As Tricky Dick Nixon said right before he got caught with 'em around his ankles, “I am not a crook.”

 

And I am not. I may be an opinionated, loud-mouthed pinhead, but I am not a crook.
Blame my parents for that. Their inconvenient morality. Their meddlesome supervision and irksome need to know exactly where we were and what we were doing. Why couldn’t I have had parents like the kid up the street, whose folks barely noticed if he drove the car to town, despite the fact that, at age 10, he couldn’t even see under the steering wheel, which was the preferred driving method his grandmother employed.
    There are two kinds of people in this world: the “caught” and the “uncaught.”No matter what I did, no matter how carefully I schemed and brilliantly executed my crimes, no matter what cover stories of perfection I meticulously concocted to maintain the facade of my innocence, I invariably wound up in the ranks of the caught.
    The result is, I am a law-abiding citizen. It’s easier.
    But it took some pretty serious, both-hands-on-a-hot-stove kind of lessons.
    The most important thing I learned was that I’m not the brilliant master criminal I thought I was.
    For example, once upon a time, three neighborhood kids decide it would be great sport to destroy a recently built brick foundation of a new home going up across the street. Itís a bad thing to do, but they decide they can get away with it if theyíre careful.
    Unfortunately, one of them leaves a smoking gun at the scene of the crime.
    Or to be more specific, a bright yellow bicycle. Two kids realize the bike is missing, go back looking for it, ask one of the owners, who has arrived on the scene, if she has seen it.
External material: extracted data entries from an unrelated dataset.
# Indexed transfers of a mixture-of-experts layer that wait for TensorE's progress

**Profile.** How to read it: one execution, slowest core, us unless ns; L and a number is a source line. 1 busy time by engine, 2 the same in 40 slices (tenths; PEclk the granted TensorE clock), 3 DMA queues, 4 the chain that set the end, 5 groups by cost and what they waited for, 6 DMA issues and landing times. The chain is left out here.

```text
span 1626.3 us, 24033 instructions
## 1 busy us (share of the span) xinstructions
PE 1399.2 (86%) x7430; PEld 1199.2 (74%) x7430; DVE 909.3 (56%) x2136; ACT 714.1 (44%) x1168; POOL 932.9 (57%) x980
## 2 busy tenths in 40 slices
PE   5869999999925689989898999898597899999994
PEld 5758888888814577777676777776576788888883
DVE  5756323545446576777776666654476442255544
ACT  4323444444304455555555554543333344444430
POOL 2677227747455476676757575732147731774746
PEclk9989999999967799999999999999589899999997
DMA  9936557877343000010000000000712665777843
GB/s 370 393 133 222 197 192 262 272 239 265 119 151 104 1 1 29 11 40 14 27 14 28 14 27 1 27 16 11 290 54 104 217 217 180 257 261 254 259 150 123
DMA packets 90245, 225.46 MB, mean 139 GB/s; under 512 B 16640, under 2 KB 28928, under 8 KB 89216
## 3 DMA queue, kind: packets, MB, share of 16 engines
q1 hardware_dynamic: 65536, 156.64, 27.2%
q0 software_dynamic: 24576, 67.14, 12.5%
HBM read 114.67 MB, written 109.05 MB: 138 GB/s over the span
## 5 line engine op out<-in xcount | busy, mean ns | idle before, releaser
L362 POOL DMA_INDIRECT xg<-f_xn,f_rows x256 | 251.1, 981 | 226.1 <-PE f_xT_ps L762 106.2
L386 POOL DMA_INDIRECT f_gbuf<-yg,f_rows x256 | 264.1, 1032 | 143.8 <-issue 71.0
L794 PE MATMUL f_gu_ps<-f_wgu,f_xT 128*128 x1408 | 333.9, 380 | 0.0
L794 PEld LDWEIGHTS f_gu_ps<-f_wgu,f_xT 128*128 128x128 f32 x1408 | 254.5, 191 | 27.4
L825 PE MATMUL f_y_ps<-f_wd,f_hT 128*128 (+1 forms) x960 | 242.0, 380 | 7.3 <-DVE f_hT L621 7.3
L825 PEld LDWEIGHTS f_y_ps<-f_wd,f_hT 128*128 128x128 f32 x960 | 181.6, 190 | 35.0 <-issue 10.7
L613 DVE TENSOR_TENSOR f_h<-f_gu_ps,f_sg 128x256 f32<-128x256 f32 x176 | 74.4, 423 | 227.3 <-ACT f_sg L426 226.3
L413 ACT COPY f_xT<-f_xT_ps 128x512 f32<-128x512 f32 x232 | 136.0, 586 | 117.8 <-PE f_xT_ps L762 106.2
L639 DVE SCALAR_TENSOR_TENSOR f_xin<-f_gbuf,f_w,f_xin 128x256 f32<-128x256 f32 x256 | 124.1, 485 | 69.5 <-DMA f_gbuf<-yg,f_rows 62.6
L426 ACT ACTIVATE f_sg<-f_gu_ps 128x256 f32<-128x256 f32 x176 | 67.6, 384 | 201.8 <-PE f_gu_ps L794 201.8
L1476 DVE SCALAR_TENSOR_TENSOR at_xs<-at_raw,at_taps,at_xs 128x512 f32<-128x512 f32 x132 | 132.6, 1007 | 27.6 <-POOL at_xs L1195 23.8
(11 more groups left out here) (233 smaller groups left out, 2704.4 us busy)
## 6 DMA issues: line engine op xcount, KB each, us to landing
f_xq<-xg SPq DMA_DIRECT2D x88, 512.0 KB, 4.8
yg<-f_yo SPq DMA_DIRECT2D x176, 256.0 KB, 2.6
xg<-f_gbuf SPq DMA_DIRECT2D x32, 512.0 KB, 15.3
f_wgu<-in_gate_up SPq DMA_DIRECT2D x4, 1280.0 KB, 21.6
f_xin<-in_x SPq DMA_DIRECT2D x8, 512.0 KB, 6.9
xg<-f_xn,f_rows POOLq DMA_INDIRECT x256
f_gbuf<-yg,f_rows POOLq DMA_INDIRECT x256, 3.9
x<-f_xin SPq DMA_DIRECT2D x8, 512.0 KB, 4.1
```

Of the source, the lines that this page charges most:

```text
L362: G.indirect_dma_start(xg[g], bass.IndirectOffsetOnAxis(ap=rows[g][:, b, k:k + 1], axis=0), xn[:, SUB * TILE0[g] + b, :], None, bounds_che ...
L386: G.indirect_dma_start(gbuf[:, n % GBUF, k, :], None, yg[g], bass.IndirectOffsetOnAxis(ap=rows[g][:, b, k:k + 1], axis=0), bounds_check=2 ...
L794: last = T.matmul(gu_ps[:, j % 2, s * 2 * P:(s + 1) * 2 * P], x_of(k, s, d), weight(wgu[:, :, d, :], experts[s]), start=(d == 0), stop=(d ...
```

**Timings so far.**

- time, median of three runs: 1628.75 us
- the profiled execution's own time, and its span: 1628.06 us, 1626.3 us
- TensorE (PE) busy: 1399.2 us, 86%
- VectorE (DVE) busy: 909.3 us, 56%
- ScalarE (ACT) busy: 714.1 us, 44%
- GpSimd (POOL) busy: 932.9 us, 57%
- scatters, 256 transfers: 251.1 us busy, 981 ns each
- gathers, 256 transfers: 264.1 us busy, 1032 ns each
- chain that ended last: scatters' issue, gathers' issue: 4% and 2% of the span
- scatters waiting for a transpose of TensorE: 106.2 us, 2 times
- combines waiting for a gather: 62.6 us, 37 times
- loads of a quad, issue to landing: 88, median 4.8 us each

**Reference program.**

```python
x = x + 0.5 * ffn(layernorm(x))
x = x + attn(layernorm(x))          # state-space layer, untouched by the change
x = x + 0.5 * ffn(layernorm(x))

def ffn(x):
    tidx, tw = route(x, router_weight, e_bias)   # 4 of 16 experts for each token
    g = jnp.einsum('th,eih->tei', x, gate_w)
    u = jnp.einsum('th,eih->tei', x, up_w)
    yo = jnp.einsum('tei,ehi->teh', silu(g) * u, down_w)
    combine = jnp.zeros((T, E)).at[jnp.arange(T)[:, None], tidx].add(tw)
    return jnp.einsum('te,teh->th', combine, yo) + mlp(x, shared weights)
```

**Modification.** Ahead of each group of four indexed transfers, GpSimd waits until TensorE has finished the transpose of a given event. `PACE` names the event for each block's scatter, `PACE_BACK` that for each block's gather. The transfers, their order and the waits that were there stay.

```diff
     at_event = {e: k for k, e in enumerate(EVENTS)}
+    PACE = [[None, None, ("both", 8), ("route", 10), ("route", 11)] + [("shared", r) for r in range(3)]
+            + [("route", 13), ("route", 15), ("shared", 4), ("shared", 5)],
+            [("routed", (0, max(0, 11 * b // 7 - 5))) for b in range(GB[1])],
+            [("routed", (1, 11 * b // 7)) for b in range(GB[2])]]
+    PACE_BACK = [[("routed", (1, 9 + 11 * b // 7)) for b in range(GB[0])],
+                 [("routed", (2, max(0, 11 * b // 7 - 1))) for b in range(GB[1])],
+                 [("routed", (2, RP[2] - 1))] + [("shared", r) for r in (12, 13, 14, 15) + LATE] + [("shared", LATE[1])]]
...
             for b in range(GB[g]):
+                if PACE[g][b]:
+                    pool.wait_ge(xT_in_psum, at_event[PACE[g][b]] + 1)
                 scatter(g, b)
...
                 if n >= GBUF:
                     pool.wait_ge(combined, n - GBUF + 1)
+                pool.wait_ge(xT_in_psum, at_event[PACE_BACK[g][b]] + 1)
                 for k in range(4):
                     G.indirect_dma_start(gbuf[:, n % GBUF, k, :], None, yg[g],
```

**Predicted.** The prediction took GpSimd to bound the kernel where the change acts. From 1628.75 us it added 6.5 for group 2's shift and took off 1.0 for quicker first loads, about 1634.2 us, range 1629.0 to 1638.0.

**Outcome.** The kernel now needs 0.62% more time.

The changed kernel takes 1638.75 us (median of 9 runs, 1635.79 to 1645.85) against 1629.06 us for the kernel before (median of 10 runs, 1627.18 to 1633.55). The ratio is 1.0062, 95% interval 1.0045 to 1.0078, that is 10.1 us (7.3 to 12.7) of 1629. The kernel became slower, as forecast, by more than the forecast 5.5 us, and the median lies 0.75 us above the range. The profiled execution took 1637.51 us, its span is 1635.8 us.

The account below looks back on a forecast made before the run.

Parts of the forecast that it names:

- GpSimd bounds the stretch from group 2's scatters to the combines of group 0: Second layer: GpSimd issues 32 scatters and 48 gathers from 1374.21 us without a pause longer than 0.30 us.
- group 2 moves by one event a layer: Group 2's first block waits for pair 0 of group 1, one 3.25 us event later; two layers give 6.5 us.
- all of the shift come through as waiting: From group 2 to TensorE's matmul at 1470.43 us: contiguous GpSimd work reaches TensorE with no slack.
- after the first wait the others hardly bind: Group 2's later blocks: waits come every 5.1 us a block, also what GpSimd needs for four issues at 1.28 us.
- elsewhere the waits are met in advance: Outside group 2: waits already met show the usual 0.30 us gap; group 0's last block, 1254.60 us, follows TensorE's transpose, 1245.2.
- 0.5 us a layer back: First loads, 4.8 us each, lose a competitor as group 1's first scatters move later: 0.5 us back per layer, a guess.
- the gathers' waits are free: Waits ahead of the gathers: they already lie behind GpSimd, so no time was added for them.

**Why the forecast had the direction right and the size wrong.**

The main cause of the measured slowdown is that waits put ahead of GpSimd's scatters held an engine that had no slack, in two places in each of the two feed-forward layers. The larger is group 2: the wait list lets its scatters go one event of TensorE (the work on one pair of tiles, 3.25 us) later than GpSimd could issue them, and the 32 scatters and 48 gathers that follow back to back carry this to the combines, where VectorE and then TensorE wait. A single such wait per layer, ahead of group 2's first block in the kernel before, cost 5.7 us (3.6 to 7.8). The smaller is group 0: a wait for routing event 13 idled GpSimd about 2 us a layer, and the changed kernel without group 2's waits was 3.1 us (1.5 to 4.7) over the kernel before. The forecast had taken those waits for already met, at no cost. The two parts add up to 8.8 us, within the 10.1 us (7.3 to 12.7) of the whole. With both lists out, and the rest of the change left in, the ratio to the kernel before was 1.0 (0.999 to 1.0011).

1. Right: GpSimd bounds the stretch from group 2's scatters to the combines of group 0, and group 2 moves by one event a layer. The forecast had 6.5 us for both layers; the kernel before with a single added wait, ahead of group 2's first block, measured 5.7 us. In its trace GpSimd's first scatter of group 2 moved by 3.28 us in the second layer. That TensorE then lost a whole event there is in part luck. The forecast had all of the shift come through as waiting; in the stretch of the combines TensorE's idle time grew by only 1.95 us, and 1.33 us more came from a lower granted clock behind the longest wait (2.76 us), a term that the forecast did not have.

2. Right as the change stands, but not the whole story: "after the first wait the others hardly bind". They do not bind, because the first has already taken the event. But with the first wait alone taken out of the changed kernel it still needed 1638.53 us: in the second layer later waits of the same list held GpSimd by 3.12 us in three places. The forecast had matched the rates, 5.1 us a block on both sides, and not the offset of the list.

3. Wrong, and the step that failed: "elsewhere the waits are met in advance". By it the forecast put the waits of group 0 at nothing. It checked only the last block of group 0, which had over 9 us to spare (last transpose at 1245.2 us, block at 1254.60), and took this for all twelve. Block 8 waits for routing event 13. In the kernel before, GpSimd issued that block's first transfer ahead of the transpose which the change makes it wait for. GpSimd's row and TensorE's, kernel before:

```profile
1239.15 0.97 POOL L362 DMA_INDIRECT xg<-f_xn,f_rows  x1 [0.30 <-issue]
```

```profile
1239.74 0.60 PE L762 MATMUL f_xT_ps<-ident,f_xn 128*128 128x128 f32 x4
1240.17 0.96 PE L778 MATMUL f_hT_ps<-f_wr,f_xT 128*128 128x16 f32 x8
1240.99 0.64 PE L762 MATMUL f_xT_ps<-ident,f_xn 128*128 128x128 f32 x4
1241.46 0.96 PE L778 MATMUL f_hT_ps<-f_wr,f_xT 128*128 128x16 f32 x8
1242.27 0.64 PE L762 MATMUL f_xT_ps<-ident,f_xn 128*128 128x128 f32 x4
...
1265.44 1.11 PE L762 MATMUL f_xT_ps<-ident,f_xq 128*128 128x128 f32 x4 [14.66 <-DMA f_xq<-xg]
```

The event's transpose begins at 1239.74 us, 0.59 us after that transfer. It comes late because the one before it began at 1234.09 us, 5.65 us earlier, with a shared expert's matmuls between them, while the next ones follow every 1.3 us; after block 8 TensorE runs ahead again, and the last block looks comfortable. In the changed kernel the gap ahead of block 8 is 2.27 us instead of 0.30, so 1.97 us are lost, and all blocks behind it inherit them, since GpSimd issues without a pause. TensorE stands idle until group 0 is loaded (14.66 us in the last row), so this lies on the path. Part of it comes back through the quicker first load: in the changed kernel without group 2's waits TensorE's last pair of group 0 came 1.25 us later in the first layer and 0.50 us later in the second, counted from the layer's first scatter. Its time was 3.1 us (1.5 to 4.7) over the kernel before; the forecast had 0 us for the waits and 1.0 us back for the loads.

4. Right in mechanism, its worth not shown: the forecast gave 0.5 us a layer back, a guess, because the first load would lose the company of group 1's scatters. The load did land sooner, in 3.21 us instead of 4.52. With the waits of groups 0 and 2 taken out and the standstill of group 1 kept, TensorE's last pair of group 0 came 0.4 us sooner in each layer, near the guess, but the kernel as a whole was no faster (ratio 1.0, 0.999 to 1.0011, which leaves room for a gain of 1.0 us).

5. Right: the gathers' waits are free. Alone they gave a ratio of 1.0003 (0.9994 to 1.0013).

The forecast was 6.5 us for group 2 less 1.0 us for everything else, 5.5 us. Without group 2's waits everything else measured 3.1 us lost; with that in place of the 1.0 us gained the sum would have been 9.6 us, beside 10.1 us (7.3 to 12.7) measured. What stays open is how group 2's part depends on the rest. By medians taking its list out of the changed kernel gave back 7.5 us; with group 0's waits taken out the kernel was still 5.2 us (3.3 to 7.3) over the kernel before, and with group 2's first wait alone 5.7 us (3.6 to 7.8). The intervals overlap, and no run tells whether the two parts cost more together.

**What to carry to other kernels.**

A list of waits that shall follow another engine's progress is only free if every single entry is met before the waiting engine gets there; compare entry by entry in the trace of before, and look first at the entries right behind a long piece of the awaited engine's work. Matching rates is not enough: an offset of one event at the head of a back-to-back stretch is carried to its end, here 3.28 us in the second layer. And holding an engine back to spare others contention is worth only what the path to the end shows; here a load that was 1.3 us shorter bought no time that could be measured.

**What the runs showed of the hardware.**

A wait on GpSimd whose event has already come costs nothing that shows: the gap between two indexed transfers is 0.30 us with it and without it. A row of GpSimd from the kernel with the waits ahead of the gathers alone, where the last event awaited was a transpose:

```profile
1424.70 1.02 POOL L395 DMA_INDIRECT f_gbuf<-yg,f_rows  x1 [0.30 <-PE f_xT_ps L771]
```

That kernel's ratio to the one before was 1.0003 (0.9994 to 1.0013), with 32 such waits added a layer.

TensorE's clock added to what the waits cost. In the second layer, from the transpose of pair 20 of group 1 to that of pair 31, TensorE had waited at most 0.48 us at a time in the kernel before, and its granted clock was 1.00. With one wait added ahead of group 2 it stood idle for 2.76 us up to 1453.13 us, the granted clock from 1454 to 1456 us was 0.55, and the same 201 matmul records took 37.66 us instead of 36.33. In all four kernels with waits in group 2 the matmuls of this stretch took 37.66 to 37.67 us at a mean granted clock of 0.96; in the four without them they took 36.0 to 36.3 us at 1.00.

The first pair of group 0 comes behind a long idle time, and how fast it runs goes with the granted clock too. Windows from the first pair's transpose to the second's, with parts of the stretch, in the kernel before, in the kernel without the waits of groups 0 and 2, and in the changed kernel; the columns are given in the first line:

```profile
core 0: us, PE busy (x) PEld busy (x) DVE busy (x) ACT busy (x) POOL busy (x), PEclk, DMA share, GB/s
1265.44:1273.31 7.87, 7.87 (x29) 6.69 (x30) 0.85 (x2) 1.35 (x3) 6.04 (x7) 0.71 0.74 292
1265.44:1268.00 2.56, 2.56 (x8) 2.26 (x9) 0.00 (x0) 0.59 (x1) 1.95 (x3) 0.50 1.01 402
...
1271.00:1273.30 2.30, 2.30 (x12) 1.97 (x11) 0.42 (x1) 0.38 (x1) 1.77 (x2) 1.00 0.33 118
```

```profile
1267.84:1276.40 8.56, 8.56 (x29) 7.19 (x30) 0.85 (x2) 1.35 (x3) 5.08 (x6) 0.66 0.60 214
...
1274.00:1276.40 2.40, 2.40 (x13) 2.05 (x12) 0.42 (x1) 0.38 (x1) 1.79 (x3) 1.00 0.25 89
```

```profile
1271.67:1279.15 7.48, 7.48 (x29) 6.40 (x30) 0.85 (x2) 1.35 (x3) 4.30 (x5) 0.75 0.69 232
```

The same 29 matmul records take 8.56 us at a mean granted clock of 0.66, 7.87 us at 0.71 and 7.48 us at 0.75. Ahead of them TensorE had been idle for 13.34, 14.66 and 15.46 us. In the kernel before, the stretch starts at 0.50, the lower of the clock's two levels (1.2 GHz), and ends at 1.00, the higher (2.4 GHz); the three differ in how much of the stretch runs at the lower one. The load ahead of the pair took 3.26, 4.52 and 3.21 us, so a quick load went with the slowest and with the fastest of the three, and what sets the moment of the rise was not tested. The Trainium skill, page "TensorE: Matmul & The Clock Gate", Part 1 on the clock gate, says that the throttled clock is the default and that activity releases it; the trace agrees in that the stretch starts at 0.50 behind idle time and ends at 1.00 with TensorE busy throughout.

    She turns the question around. “I might know where it is. Do you boys know who might have done the damage here?”
    Looking up at her with big, luminous brown eyes, I reply, “Why no. But it certainly wasn’t us. We’re just looking for a bike.”
    Tiger Lady then flexes her claws.
    “Well, you’ll see it soon enough. The sheriff has that bike, and he’s on his way here right now. BUWAHAHAHAHAHAHAHAHAHAHAHAHA!!!!”
    Blast! Trapped like rodents! Don’t panic; don’t break; give up nothing; say nothing; what’s my fake name…
    The truth was soon easily extracted from us, first by the cop at the scene, who told us in no uncertain terms that we could count on spending our summer vacation breaking rocks in reform school.
    This little incident would cost me. In fact, I did hard time on the rock — I was restricted for about a month doing nothing but yard work every day to earn money to pay for my part of the damages.
    Then there was the time, not too long after I was sprung from that first sentence, when one of my juvenile delinquent friends and I decided to try cigarettes. I was probably 10. Way too young to buy smokes, I resorted to two artifices. The first required a smooth ability to look adorable and lie like the shag rug in our family room. I bought a pack at one place, telling the person who sold them to me that “these are for my mother.”
    The second time, I crossed the line into the realm of the unthinkable. I did the old self-generated credit purchase with extremely liberal payback terms. I gave myself the old five-finger discount. A most heinous crime, shoplifting, but brilliantly planned and executed. Yet somehow, about two days after committing the perfect crime, I got caught.
    It went down this way. I’m leaving the house, two cigarettes in my jacket pocket, when I heard the voice of doom behind me: my mother.
    “What do you have in your jacket pocket?”
    “Nuthin. Why?”
    “No reason. It just seems odd, your wearing a ski parka on an August day with one hand crammed in a pocket.”
    Her voice dropped to a menacing, cold-blooded hiss. You could almost see the shoulder swastikas, the swagger stick, the slow, deliberate goose step around the coffee table.
    “Ve haff vays of making you talk. What do you haff in your pocket?”
    The jig was up. I pulled out my hand. Two cigarettes and a pack of matches.
    The voice suddenly jacked up from cobra hiss to banshee shriek.
    “Where did you get those! Where? WHERE?”
    I told her I bought them, that I had told the sales clerk they were for my mother. For some reason, that little revelation launched her into even more intense paroxysms of rage.
    “GO TO YOUR ROOM!”
    A few minutes later, I realized the jig may have been up, but it was far from over. She came into my room a few minutes later, eyes slitted, voice low and menacing.
    “It’s interesting, young man. You say you bought one pack of cigarettes. Yet one is a Salem, and one is a Raleigh. How do you explain that?”
    Inspiration hit me.
    “What?” I said, with just the right tone of consumer outrage. “They put a Raleigh in my Salems?”
    No sale. Interrogation followed by full confession and a trip to the store to pay restitution was only the beginning of my penance.
    Crime does not only not pay; it’s downright painful. And embarrassing.
    So unless you’re willing to pay the price, live right. It’s easier.